Below are the entries to work from; restate word for word the portion that opens with the line containing "AX_X = mybir.AxisListType.X" and closes with the line containing "SLOPE = 0.01", keeping both.

======== WORKING DATA ========

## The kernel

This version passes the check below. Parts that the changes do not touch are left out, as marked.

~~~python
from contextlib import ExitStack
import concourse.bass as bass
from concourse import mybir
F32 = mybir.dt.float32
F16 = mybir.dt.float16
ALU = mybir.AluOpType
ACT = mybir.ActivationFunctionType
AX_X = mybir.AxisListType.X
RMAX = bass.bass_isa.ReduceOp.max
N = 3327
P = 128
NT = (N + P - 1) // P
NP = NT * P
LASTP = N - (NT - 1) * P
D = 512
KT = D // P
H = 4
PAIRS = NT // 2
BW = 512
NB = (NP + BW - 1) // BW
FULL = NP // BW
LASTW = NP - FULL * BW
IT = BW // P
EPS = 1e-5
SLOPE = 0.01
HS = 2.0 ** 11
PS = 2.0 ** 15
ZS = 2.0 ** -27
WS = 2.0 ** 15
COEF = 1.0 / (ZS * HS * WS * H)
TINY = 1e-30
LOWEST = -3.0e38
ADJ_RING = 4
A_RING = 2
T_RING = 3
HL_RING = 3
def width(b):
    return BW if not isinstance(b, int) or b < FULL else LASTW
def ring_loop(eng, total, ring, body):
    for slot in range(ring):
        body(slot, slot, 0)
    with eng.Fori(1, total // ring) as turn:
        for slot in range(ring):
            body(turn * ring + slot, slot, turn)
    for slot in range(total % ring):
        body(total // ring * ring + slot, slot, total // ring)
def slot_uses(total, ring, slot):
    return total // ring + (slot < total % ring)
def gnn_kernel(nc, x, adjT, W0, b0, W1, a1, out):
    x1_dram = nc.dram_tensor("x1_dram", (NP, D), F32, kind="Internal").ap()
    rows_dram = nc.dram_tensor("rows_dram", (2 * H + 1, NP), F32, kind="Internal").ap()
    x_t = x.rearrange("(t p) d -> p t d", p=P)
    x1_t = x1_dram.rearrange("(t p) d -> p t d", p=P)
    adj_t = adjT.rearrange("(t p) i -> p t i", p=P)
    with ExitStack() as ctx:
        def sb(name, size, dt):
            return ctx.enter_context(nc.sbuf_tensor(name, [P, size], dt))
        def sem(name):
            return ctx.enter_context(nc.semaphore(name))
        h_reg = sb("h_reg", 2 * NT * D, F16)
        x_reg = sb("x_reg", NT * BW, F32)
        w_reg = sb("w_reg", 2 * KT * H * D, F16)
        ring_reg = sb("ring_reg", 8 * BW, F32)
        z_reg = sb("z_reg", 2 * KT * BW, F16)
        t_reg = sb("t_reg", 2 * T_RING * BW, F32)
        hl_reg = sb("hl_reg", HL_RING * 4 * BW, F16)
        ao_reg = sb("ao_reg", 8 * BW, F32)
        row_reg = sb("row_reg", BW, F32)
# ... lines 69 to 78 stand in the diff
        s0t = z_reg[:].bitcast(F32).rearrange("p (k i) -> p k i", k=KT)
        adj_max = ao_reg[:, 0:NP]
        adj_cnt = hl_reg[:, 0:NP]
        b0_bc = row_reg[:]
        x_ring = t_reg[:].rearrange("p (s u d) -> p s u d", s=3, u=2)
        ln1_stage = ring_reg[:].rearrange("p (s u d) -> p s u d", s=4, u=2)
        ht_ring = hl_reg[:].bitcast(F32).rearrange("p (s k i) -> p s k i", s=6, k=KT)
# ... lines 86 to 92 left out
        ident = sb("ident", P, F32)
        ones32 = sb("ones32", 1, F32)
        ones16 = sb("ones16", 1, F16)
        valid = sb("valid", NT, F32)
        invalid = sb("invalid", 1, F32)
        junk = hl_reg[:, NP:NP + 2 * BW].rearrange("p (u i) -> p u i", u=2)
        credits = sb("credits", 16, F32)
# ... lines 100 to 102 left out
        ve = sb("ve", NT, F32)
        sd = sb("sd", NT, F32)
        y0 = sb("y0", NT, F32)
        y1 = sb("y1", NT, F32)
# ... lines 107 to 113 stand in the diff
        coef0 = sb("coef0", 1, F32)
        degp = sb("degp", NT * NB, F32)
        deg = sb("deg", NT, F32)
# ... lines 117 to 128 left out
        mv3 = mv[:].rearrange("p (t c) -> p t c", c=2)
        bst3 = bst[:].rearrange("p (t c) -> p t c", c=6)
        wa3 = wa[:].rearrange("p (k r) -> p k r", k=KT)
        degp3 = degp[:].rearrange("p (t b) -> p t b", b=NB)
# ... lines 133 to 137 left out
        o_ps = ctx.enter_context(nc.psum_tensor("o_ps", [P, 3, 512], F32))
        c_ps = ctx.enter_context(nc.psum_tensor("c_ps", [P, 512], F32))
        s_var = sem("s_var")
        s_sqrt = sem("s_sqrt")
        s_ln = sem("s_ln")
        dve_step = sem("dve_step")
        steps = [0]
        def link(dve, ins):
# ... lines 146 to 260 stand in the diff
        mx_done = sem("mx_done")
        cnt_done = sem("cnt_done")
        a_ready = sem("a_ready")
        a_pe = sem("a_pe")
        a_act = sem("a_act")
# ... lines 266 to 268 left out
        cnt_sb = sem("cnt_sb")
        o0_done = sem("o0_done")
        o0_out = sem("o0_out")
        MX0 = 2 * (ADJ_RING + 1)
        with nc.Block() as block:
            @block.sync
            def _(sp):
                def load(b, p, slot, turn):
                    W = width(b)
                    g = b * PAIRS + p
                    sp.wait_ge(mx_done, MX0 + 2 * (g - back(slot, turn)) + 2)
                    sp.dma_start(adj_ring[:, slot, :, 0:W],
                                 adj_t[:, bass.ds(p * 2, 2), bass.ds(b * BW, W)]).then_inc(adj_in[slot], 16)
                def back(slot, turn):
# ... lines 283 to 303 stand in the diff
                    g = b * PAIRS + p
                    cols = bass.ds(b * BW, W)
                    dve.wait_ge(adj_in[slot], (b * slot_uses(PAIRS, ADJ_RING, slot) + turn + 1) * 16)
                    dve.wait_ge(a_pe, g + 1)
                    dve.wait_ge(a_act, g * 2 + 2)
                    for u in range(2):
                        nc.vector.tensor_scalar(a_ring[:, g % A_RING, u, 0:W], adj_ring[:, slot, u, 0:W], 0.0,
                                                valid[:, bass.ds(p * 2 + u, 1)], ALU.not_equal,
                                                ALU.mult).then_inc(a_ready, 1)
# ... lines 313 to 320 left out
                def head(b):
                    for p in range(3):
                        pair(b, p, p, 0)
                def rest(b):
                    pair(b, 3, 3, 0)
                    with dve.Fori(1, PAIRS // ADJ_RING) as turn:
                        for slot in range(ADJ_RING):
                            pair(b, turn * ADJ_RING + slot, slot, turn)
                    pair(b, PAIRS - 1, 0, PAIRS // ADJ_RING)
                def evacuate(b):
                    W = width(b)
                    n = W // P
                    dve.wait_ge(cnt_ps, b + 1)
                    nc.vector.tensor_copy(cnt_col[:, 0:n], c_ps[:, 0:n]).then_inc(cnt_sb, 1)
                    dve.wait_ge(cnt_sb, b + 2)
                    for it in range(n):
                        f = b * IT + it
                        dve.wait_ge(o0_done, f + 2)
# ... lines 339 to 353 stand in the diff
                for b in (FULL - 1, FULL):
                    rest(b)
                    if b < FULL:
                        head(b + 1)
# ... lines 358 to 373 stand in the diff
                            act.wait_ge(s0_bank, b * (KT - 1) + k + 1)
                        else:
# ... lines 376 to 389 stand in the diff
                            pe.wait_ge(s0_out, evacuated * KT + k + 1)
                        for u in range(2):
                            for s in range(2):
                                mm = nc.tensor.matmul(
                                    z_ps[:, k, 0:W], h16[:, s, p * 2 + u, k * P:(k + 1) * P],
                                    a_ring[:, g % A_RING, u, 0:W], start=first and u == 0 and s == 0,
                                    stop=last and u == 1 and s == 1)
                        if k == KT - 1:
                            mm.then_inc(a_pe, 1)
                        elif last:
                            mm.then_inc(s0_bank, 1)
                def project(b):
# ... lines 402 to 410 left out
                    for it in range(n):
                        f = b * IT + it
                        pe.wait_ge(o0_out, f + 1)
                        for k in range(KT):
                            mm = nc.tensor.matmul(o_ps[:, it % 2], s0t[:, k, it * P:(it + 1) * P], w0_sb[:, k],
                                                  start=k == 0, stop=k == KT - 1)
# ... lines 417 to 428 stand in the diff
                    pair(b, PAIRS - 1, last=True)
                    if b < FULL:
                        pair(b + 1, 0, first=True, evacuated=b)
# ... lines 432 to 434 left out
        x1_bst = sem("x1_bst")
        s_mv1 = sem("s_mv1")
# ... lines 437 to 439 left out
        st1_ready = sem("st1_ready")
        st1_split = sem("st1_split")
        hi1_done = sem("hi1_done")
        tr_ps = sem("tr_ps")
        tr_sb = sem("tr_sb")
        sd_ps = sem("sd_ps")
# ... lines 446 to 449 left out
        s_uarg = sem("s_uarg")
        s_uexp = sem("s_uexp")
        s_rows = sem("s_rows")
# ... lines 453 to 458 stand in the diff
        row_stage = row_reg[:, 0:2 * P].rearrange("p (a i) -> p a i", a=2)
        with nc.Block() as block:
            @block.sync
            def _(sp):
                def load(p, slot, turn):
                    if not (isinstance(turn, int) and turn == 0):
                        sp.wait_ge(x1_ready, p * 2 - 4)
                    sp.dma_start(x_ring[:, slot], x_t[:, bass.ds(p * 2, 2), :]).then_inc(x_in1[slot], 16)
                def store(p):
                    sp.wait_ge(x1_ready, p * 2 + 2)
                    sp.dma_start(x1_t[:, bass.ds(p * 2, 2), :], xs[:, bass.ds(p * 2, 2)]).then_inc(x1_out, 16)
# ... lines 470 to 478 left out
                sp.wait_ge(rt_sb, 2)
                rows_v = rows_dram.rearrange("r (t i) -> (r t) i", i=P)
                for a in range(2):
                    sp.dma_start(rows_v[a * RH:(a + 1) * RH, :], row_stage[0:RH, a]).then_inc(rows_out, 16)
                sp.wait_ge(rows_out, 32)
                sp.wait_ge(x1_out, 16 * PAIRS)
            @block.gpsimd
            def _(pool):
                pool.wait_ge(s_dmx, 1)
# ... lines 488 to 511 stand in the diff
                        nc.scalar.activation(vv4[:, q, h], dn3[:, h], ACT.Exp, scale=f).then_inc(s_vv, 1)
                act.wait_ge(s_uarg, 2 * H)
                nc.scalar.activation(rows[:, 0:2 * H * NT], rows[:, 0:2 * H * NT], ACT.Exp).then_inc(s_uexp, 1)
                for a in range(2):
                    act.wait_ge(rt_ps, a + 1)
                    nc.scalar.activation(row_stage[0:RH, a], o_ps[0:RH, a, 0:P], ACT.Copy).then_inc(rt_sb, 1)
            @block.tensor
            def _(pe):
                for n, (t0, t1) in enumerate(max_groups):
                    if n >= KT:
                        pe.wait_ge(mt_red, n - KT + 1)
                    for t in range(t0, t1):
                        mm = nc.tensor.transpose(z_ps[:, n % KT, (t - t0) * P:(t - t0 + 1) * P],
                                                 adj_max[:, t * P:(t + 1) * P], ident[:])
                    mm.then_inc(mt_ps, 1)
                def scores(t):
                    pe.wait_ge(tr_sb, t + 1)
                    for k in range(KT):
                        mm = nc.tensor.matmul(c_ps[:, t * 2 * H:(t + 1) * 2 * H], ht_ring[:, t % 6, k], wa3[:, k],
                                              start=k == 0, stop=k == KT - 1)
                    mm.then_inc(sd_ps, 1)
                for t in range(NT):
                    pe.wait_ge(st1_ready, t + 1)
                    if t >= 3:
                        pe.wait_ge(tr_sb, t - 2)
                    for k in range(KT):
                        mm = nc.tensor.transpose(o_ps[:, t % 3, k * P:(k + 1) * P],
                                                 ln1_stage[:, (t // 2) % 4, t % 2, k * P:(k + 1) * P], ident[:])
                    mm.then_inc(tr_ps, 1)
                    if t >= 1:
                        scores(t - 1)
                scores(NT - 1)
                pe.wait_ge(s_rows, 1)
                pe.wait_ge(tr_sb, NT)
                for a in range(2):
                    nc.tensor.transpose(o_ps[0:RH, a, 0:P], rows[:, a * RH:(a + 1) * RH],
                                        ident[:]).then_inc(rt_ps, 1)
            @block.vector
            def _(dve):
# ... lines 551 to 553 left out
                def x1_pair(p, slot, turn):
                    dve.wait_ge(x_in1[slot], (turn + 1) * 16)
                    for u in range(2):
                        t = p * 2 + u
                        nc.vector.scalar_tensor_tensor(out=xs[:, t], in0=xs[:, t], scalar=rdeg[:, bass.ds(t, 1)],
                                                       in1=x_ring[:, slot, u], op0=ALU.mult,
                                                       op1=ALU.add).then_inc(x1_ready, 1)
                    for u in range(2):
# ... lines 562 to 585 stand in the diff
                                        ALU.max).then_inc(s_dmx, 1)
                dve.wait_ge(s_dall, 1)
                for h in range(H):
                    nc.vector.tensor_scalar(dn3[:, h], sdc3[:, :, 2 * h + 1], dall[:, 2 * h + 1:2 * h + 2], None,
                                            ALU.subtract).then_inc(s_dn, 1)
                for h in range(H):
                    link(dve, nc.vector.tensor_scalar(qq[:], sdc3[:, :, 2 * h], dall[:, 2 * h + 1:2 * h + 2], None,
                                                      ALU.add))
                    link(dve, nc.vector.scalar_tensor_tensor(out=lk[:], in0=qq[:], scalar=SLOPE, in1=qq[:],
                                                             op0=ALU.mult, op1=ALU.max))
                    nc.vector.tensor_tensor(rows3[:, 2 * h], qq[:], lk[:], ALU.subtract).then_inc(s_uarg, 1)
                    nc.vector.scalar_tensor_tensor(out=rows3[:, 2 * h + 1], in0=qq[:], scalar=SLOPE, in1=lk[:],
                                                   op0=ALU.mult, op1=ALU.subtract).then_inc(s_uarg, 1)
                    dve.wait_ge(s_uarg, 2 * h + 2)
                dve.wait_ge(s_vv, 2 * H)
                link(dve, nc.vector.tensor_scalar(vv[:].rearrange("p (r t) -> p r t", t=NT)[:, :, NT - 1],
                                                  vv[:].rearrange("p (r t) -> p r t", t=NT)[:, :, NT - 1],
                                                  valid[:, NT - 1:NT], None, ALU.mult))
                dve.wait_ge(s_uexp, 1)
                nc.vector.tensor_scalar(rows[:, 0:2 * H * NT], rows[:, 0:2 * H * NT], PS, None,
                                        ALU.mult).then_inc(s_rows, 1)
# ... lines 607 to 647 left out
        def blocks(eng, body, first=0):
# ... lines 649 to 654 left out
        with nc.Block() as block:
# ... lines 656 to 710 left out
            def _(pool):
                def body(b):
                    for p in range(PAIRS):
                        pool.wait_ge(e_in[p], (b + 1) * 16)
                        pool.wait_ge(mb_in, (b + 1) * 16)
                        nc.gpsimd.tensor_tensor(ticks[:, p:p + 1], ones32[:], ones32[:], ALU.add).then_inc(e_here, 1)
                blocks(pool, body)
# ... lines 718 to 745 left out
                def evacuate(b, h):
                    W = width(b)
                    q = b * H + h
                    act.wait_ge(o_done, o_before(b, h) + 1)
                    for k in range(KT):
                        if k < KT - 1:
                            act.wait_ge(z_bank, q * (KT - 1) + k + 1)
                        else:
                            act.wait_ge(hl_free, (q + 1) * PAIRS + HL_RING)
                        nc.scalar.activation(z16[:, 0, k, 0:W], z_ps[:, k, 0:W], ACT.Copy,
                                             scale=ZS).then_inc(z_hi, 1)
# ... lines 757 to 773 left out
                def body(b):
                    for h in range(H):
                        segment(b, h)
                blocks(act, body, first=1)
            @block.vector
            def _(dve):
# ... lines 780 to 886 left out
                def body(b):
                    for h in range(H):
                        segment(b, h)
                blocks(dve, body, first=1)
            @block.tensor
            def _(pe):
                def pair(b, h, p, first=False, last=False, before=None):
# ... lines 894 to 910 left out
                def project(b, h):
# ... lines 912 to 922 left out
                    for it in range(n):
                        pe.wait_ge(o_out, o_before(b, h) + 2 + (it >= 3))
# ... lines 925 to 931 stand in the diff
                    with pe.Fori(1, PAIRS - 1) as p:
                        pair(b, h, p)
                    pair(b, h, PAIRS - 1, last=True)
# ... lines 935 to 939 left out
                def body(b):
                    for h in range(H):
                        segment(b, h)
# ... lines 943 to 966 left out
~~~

========

▶ _TASK OUTPUT_
AX_X = mybir.AxisListType.X
RMAX = bass.bass_isa.ReduceOp.max
N = 3327
P = 128
NT = (N + P - 1) // P
NP = NT * P
LASTP = N - (NT - 1) * P
D = 512
KT = D // P
H = 4
PAIRS = NT // 2
BW = 512
NB = (NP + BW - 1) // BW
FULL = NP // BW
LASTW = NP - FULL * BW
IT = BW // P
EPS = 1e-5
SLOPE = 0.01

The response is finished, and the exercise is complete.